Menurut Dosen Sosial Politik Universitas Negeri Jakarta (UNJ), dan Direktur Pusat Studi Sosial Politik (Puspol) Indonesia, Ubedilah Badrun bahwa kondisi sosial politik 2016 relatif masih sama dengan tahun 2015.

“Secara sosial masyarakat Indonesia berada dalam dua keadaan yaitu liquid society dan inersia sosial,” kata Ubed kepada aktual.com, Kamis (31/12).

Ubed menjelaskan keadaan masyarakat yang liquid adalah dimana masyarakat yang cair mudah berubah dan mudah digiring oleh dominasi informasi yang mereka terima meskipun informasi tersebut tidak memiliki indikator yang kuat sebagai kebenaran.

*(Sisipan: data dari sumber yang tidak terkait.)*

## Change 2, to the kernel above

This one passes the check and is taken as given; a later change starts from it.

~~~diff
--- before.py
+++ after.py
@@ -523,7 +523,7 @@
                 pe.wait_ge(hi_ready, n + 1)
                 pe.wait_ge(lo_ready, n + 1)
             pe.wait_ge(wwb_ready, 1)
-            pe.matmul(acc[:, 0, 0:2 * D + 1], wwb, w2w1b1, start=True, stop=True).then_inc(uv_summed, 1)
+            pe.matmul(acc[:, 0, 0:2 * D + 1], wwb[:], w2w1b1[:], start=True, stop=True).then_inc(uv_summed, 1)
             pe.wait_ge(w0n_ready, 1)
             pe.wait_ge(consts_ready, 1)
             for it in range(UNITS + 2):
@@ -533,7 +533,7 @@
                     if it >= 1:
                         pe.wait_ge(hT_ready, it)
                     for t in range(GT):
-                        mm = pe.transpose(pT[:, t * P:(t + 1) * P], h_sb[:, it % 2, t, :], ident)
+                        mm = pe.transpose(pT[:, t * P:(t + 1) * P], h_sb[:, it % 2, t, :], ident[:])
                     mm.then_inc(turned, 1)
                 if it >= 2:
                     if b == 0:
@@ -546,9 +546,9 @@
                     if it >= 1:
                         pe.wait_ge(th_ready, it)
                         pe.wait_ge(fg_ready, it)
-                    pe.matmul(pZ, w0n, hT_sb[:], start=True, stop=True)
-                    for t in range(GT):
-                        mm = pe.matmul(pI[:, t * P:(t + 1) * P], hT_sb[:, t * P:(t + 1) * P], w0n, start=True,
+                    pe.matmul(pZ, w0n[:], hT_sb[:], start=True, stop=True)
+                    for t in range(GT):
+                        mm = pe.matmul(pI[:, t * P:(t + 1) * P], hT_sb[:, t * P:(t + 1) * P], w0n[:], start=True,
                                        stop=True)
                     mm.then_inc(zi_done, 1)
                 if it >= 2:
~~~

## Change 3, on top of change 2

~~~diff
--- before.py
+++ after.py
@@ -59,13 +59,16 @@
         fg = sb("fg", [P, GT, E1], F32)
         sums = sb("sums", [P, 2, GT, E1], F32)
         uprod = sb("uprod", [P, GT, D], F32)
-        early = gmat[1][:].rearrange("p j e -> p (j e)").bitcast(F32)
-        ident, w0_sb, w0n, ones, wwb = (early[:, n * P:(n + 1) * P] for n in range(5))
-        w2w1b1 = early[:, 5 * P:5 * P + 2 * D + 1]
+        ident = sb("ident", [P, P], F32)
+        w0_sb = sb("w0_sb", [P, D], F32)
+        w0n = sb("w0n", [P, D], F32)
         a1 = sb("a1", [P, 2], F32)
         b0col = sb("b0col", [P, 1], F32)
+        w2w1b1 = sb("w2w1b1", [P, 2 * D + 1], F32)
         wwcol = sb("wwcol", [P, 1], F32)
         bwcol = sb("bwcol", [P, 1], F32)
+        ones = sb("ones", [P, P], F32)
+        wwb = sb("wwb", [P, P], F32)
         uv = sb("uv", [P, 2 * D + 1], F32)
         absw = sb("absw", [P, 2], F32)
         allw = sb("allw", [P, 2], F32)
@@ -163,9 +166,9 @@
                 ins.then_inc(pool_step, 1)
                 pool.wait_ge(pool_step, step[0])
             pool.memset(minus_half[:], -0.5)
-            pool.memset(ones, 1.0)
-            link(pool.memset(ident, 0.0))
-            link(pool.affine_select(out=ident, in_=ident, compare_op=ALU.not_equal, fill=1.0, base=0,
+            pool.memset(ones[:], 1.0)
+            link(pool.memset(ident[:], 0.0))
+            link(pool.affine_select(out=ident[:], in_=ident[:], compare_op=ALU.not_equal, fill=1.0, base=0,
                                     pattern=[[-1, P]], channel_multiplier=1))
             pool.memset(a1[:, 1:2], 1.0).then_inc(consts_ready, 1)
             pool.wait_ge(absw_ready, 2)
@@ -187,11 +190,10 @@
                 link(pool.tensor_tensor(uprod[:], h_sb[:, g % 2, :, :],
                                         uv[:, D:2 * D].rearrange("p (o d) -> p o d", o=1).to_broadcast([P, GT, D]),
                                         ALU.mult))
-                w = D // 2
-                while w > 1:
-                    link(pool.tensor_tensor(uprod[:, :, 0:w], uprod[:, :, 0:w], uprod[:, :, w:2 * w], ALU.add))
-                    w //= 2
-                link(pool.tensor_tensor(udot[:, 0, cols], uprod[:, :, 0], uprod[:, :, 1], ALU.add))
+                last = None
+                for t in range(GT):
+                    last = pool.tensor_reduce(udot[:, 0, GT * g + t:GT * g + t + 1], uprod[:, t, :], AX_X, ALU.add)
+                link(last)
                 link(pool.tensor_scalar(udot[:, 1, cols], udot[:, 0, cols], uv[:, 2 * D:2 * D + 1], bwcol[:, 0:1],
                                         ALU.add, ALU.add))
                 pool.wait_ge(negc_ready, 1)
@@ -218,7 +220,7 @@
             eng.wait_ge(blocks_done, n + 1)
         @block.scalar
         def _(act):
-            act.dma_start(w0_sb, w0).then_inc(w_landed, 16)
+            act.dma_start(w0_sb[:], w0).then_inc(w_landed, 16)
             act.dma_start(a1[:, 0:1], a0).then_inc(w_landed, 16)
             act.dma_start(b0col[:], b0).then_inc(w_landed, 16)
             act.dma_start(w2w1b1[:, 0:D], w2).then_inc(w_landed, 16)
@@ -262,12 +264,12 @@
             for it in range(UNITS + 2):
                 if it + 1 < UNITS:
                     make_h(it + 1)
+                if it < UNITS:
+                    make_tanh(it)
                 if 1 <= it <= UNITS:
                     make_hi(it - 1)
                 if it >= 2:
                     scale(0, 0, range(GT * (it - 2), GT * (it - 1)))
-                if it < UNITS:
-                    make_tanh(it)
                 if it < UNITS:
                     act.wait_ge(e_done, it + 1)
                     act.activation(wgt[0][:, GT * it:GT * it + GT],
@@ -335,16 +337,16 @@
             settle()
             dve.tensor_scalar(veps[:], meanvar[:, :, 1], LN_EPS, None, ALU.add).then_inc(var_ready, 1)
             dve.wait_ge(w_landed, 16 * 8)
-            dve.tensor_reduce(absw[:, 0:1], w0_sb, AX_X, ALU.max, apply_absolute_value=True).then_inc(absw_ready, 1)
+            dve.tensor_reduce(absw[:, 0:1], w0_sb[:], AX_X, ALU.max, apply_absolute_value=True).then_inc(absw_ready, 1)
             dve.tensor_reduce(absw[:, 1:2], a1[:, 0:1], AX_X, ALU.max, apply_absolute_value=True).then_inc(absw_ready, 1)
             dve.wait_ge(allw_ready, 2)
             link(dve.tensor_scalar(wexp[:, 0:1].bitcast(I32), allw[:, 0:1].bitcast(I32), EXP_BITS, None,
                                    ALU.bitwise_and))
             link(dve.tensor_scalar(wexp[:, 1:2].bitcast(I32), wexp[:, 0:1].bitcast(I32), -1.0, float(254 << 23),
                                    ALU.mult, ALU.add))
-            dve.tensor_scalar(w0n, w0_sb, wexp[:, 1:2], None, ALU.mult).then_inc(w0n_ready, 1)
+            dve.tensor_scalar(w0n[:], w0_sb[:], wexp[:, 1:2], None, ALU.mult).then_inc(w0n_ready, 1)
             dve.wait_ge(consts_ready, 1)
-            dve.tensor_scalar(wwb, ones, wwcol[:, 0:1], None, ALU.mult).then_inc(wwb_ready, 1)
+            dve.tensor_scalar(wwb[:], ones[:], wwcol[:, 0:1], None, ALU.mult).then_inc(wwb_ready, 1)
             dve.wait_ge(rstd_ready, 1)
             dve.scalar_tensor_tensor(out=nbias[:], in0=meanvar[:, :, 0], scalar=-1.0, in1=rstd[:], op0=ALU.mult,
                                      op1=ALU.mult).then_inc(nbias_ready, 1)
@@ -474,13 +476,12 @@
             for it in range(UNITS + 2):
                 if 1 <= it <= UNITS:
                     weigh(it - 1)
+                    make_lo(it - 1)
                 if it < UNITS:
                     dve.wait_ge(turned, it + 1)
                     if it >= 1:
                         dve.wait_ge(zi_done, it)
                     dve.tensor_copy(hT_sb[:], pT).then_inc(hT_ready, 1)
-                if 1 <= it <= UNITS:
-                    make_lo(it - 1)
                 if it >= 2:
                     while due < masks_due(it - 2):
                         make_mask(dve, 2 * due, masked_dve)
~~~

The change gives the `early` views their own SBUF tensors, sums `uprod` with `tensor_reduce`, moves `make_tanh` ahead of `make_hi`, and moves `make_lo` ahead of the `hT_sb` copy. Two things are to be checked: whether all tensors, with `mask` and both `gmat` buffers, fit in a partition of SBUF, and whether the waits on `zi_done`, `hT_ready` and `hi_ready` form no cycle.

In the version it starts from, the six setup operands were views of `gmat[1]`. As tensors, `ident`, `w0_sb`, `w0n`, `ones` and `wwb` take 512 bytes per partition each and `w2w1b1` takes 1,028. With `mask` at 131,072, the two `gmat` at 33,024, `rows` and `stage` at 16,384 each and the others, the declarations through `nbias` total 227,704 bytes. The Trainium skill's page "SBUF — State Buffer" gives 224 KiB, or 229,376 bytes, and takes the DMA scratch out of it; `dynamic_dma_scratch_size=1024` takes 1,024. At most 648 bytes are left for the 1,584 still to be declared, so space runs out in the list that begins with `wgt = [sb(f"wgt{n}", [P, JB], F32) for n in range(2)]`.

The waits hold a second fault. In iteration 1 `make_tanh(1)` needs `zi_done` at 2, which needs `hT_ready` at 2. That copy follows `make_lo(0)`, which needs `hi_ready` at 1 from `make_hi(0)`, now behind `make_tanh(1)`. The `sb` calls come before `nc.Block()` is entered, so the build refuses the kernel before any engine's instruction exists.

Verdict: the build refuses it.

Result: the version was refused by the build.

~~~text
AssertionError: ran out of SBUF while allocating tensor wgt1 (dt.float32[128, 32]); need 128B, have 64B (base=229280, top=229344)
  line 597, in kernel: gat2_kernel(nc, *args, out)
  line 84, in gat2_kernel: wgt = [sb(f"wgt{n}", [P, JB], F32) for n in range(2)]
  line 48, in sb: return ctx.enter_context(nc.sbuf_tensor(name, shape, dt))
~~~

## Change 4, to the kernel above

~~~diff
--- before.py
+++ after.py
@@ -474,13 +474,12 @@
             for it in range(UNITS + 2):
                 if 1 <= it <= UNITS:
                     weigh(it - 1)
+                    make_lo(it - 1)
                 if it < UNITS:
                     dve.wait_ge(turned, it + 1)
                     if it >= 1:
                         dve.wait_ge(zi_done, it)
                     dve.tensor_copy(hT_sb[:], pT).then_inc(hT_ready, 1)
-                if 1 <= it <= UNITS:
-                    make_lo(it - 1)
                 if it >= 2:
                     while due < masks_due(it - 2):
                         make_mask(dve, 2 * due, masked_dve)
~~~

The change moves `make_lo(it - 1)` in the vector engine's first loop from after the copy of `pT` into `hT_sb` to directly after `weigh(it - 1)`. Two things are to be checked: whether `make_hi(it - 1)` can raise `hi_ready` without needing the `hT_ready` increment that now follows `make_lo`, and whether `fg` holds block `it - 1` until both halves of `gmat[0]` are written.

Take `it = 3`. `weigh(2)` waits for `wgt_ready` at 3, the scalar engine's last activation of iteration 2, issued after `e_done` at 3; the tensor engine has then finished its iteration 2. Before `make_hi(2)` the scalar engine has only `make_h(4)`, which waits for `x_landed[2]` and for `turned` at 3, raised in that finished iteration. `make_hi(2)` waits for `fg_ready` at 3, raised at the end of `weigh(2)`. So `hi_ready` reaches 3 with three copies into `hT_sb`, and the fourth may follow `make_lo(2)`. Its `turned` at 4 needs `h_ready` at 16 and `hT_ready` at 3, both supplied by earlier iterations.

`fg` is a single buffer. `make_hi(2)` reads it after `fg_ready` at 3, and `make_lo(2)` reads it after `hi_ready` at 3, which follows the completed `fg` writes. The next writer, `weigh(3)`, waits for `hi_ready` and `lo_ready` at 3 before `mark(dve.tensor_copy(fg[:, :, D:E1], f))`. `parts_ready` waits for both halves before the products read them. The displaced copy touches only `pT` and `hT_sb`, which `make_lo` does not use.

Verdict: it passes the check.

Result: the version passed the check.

Sementara inersia sosial adalah keadaan masyarakat yang sakit secara moralitas karena mereka merasa tidak sakit secara moral dalam perilakunya yang amoral itu. Dua keadaan masyarakat ini yang menyebabkan rendahnya sikap kritis dan rendahnya solidaritas.

“Kapitalisme baru telah mengkerangkeng moralitas manusia. Dan manusia Indonesia sedang dimanjakan oleh hingar bingar kehidupan sosial ekonomi yang hidup akibat tumpukan utang negara dan swasta yang jumlahnya mencapai lebih dari 3.000 triliun,” jelas Ubed.

Kondisi politik tahun 2016 juga relatif tidak berbeda dengan tahun 2015. Sebab praktik politik saat ini sudah memasuki tahap lanjut oligarki dan kleptokrasi yang akut.

“Wajah eksekutif dan legislatif masih didominasi oleh wajah oligark dan kleptokrat. Oleh karenanya kegaduhan politik masih mungkin akan terus terjadi. Kecuali ada langkah-langkah revolusioner dari Presiden dan pimpinan partai politik untuk menempatkan national interest sebagai agenda utama,” pungkasnya.